All functions in this entry are functions from $\sR$ to $\sR$ .

Example 1 Let $f(x)= 1$ for $x \leq 0$ and $f(x) = 0$ for $x >0$ , let $h(x) = 0$ when $x\in \sQ$ and $1$ when $x$ is irrational, and let $g(x)=h(f(x))$ . Then $g(x)=0$ for all $x\in \sR$ , so the composition of two discontinuous functions can be continuous.

Example 2 If $g(x) = h(f(x))$ is continuous for all functions $f$ , then $h$ is continuous. Simply put $f(x)=x$ . Same thing for $h$ and $f$ . If $g(x) = h(f(x))$ is continuous for all functions $h$ , then $f$ is continuous. Simply put $h(x)=x$ .

Example 3 Suppose $g(x) = h(f(x))$ is continuous and $f$ is continuous. Then $h$ does not need to be continuous. For a conterexample, put $h(x)=0$ for all $x\neq 0$ , and $h(0)=1$ , and $f(x)=1+|x|$ . Now $h(f(x))=0$ is continuous, but $h$ is not.

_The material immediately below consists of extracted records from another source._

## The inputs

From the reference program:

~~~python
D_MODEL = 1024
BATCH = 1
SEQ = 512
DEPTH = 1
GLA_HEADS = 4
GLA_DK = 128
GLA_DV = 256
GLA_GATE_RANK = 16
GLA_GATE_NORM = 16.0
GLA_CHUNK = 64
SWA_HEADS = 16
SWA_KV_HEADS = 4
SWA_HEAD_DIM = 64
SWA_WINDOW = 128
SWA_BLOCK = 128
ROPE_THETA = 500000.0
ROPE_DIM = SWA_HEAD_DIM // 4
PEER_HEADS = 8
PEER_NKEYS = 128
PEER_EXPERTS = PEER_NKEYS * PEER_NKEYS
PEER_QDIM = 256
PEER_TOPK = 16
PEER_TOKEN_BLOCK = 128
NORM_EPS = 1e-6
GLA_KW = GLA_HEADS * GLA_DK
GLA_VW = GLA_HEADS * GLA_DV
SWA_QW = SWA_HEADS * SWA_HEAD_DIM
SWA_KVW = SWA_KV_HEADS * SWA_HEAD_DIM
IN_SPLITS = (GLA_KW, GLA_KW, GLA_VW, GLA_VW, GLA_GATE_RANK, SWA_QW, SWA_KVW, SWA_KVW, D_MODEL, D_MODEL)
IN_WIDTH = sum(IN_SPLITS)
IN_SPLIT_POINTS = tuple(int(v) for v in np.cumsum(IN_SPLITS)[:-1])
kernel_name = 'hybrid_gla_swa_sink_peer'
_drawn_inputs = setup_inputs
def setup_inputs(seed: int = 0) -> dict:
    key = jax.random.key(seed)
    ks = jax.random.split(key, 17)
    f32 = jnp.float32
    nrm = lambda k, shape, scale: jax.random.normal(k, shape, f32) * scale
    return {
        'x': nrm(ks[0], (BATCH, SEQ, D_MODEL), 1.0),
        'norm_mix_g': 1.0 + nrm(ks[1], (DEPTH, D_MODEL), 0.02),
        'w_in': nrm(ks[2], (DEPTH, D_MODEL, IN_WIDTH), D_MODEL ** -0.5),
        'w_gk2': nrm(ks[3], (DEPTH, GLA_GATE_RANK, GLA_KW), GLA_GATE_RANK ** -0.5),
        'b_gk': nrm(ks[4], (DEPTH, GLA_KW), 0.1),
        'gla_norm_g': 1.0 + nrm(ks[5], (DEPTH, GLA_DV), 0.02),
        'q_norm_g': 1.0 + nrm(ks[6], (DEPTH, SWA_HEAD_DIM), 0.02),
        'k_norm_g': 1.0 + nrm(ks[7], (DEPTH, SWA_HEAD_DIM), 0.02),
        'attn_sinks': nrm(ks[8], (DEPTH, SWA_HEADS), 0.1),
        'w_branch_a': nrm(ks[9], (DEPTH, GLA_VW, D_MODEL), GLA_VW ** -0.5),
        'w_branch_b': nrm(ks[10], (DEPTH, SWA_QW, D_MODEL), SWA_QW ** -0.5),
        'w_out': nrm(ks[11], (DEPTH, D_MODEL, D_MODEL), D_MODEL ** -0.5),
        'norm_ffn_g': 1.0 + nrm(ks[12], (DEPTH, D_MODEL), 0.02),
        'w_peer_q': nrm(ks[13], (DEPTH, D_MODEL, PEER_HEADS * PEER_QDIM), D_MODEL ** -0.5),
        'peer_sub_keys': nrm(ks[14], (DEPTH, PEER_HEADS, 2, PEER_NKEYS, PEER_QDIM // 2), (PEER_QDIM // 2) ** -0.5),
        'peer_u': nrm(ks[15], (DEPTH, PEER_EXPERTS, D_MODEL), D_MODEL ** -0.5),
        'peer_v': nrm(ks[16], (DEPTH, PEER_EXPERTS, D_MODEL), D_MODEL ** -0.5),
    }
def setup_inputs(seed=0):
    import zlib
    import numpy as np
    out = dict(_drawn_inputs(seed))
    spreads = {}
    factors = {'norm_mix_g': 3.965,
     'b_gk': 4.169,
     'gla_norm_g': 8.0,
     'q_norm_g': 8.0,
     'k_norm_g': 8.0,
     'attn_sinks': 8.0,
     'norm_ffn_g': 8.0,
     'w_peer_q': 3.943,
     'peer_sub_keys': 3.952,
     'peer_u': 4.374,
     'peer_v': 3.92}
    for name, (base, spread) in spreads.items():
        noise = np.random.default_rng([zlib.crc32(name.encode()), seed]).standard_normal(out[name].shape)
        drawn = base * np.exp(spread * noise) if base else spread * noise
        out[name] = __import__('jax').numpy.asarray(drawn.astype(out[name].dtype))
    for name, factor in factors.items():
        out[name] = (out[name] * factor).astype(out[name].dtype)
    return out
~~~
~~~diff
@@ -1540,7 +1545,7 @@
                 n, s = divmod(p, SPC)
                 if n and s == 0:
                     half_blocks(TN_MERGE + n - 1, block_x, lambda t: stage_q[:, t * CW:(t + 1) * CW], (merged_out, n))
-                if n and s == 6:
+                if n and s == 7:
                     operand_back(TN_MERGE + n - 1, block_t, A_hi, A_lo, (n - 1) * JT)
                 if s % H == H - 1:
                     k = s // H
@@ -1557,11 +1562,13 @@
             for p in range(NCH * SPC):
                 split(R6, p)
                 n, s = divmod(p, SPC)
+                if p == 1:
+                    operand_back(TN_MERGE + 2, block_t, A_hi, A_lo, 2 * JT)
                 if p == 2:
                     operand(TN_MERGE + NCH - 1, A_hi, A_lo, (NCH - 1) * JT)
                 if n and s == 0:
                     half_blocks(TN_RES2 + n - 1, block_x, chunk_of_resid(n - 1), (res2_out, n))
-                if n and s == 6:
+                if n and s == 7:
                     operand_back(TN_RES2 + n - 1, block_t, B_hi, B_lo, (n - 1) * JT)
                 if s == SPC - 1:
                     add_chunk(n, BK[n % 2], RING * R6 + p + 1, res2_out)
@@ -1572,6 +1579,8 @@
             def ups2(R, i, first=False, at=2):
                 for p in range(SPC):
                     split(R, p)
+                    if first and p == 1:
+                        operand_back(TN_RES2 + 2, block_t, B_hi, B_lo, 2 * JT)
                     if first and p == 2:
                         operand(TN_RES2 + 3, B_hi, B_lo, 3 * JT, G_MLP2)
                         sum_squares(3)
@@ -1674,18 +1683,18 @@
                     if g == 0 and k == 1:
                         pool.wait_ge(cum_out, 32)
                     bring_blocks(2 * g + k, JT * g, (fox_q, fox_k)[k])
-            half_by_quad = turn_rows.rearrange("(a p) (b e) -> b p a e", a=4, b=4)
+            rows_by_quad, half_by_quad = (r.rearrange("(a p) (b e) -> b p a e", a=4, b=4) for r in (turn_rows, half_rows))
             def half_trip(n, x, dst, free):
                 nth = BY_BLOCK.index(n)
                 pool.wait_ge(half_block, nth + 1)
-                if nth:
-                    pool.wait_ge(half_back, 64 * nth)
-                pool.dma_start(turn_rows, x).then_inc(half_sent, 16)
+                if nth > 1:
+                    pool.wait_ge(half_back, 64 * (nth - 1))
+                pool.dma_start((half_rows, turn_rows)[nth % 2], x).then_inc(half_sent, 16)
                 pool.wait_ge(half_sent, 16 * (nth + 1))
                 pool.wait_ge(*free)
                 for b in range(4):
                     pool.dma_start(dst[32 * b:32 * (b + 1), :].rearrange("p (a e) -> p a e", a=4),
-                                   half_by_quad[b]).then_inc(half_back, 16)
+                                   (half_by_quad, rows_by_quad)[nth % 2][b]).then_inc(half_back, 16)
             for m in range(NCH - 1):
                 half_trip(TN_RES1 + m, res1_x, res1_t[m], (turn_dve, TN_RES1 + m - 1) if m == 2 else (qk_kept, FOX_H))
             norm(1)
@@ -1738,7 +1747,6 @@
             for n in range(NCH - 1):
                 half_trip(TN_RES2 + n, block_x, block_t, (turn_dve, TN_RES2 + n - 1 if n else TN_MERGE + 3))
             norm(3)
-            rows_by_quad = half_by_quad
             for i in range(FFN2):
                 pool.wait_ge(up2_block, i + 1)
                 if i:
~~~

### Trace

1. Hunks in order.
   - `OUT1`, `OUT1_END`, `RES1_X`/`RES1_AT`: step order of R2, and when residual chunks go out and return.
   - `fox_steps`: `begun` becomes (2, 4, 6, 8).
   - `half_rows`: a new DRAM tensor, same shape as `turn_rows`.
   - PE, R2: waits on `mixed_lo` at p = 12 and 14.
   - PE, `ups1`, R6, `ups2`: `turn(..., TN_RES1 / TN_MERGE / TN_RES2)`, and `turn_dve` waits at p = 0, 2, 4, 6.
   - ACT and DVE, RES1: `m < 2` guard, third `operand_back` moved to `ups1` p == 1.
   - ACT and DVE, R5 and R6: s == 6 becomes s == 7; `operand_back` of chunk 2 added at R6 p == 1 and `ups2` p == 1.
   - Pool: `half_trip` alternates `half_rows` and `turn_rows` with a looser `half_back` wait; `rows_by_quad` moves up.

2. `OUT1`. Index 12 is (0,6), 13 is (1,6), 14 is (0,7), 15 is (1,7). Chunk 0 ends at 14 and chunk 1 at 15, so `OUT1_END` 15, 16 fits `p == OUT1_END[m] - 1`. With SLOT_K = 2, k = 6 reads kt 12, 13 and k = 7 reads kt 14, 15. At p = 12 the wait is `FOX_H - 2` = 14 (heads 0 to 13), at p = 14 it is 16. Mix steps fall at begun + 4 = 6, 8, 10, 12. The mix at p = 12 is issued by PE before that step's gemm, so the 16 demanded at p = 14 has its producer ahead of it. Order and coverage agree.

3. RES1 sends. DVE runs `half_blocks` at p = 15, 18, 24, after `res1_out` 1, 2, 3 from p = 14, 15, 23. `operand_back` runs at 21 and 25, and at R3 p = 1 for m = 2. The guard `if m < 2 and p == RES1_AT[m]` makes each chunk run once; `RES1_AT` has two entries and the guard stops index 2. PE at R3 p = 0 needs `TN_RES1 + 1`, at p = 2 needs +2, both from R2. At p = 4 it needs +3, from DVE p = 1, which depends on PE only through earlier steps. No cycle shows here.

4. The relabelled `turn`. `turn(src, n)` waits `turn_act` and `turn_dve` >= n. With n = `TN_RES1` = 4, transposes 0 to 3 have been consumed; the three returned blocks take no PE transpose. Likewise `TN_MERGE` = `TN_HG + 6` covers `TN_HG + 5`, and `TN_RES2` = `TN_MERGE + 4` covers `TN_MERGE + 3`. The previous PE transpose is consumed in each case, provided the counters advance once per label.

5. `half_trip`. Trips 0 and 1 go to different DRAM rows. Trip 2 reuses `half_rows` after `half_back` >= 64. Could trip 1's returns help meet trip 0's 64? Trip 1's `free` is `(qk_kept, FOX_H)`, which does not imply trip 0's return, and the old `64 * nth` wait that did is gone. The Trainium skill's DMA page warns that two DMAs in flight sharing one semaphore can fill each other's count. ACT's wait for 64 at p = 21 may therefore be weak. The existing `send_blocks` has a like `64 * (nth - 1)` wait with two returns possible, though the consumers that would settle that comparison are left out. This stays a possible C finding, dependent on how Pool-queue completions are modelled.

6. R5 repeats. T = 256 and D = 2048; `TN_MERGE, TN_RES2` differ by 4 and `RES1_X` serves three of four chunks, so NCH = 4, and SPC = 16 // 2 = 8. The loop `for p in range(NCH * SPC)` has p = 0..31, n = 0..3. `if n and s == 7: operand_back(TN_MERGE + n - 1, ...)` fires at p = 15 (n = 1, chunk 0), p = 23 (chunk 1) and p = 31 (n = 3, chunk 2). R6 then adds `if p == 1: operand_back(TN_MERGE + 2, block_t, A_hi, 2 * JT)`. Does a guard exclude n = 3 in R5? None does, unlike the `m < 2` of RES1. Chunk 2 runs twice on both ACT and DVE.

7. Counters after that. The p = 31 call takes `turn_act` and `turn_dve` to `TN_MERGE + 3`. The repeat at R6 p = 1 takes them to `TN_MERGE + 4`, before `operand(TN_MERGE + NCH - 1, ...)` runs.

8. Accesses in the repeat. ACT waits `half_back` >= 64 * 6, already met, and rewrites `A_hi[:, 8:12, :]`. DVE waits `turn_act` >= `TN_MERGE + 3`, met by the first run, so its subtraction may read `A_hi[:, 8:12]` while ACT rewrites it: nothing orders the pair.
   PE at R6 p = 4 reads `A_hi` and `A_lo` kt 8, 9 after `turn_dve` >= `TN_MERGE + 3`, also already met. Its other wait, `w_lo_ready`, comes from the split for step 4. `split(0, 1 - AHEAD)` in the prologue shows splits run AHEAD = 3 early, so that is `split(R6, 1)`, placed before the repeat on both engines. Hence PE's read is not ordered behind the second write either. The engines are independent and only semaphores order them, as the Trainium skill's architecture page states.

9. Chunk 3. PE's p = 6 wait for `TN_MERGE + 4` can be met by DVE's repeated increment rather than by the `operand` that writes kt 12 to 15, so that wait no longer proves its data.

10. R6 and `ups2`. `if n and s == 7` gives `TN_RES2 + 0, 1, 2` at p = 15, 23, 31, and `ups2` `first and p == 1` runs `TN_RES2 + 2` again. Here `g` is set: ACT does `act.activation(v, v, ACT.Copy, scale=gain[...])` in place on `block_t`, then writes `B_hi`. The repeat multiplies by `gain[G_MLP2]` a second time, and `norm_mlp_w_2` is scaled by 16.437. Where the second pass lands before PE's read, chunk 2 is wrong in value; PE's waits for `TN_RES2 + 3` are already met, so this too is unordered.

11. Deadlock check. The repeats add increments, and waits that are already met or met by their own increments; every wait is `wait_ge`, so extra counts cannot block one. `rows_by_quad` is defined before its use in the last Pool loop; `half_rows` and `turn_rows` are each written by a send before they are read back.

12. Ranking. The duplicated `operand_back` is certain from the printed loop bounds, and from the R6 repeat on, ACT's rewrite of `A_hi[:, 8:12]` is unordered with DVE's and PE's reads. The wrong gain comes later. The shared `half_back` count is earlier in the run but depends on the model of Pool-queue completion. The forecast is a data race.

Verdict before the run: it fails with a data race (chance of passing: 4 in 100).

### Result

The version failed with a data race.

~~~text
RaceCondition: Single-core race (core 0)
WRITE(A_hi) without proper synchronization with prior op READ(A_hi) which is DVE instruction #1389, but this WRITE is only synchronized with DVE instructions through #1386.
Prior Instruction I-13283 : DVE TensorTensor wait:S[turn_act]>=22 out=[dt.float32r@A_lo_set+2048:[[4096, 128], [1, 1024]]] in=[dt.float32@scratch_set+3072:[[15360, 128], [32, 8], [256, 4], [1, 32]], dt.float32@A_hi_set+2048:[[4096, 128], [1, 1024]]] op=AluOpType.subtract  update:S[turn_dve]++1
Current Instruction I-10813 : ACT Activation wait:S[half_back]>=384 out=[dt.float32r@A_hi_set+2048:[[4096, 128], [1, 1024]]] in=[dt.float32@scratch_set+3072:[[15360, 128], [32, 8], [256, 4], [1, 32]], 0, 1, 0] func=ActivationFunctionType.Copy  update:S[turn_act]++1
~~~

Example 4 Suppose $g(x) = h(f(x))$ is continuous and $h$ is continuous. Then $f$ does not need to be continuous. For a counterexample, put $ f(x) = 0$ for all $x\neq 0$ , and $f(0)=1$ , and $h(x)=0$ for all $x$ . Now $h(f(x))=0$ is continuous, but $f$ is not.